Depuis ce jeudi 4 Septembre 1970 où j’ai foulé le sol ivoirien après dix huit (18) jours d’une mémorable odyssée via Bamako, je ne passe pas un jour sans une pensée pour quêter le meilleur destin pour mon pays. Je ne passe pas un jour sans me tourmenter de ce qui, depuis si longtemps, scotche littéralement la Guinée dans le marécage du non-développement.
Je serai le dernier à jouer les «Cassandre», les pyromanes, les incendiaires, pousses-au-crime, incitateurs à une haine raciale ou ethnique (De toutes les façons je suis loin d’en avoir le pouvoir étant de père peulh et de mère d’ascendance soussou…et marié à une Bambara du Mali) susceptibles de jeter la Guinée dans un chaos sans nom…
Dieu m’est tout aussi témoin que je serai toujours parmi les premiers à dénoncer avec la dernière énergie toute dérive, tout régime arbitraire, dictatorial, toute oppression qui tomberait comme une chape sur mon pays. Je le fais déjà depuis 1970 avec mes moyens et à mon niveau…
Ce 17 Juin 2009 le ministre français des affaires étrangères Bernard Kouchner a déclaré qu’il était impératif que le C. N. D. D. respectât le calendrier et le chronogramme annoncés aux guinéens pour une transition la plus courte et apaisée possible…
Demande est donc SOLENNELLEMENT faite à tous les guinéens qui en ont la possibilité - internet, le «bouche-à-oreille», se le faire commenter le cas échéant - de lire ces lignes. Parmi les ciblés, le premier lecteur espéré est … «Dadis» Camara en personne, l’actuel Président de la République; puis ce seront le Comité National pour la Démocratie & le Développement (C. N. D. D.), les membres de l’actuel Gouvernement, l’Armée, les différents acteurs de la vie politique de Guinée et, de façon impérative, les SYNDICATS…
SURTOUT LES SYNDICATS!
…En 1958 - j’avais à peine une dizaine d’années - pris dans le tourbillon du fameux VOTE pour l’indépendance de mon pays, j’avoue avoir voté (oui, mon bulletin avait à l’époque été pris en compte dans mon village sans scrupule aucun) sans trop savoir dans quelle équipe jouait le N° «2 Octobre», encore moins la réelle signification du mot «Indépendance». L’unique chose que j’avais comprise était LIBERTE. Mais Liberté pour quoi? Liberté suite à quoi? Liberté en vertu de quel précédent? Liberté vis-à-vis de quelles privations?...

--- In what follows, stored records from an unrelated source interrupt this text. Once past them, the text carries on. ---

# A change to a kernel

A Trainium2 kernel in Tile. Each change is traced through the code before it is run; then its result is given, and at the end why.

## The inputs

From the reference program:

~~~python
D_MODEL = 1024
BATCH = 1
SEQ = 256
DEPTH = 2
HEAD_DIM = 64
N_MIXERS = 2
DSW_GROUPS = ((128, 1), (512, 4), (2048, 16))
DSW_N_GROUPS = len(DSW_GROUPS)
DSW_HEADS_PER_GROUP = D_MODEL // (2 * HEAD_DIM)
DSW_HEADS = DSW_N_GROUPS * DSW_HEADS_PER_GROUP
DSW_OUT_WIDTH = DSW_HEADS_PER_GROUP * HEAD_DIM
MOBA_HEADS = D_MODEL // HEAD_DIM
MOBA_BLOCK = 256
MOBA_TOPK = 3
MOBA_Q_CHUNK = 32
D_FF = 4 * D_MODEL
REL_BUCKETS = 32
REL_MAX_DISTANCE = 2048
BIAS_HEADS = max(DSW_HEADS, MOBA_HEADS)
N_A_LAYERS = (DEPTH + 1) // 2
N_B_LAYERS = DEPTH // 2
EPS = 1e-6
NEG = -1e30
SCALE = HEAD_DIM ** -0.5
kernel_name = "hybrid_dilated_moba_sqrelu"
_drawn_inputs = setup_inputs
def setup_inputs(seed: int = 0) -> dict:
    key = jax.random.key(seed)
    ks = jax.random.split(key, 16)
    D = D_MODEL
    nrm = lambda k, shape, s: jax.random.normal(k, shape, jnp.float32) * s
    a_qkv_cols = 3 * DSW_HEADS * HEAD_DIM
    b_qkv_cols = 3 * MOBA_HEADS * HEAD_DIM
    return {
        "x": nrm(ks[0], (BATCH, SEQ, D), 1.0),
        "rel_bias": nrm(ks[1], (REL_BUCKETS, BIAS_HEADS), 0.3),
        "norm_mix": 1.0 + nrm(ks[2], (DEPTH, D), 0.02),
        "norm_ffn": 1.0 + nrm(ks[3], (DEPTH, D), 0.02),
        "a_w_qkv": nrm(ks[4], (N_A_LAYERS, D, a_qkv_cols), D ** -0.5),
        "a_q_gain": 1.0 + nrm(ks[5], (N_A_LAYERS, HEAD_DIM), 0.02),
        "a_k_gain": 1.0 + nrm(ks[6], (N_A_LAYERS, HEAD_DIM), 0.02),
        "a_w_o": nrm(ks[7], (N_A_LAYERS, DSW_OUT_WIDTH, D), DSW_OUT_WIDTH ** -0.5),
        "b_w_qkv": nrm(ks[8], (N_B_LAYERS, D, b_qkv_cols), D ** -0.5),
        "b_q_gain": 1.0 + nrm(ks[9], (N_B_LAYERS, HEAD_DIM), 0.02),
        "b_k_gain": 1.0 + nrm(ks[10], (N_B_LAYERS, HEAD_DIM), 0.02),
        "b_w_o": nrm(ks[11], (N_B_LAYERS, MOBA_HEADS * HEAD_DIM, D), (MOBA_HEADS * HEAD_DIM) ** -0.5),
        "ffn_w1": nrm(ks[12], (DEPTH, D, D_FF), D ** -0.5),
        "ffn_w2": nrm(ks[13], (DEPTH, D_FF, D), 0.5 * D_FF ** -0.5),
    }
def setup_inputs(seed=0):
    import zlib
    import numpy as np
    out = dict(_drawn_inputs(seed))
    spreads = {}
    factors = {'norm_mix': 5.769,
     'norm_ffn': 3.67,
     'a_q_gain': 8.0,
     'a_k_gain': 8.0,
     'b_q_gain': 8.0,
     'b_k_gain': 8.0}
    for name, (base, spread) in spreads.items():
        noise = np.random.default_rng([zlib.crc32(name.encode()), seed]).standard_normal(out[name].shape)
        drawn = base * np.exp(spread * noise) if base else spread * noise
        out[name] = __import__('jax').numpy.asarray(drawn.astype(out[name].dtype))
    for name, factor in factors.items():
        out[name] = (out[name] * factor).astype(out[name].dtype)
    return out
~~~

Comme des millions de guinéens j’ai adhéré à une cause…pour me mordre les doigts sept ans plus tard (1965) et décider, cinq ans après (1970), de m’éloigner (momentanément) du Premier Régime devenu dictatorial qu’on ne présente plus. Je laissais derrière moi, la mort dans l’âme, une Guinée engluée dans les hurlements et la pire des démagogies, sous la nasse et la chape d’une oppression (teintée de relents miliciens & militaires) alors sans précédent.
Quatorze ans après le début de mon exil, le premier président du pays meurt et un Colonel de 50 ans alors prend le pouvoir à la tête d’une junte militaire. Au-delà d’une liesse sans nom, mon emportement n’avait alors d’égale que cette ambition (pour avoir été témoin des vertus du «miracle ivoirien» en termes de développement alors même que ce pays frère et voisin disposait de cent voire mille fois moins de potentialités que nous !!!!!!!) cette ambition donc de remettre les pendules socio économiques à l’heure à défaut de reprendre la pole position de la sous-région.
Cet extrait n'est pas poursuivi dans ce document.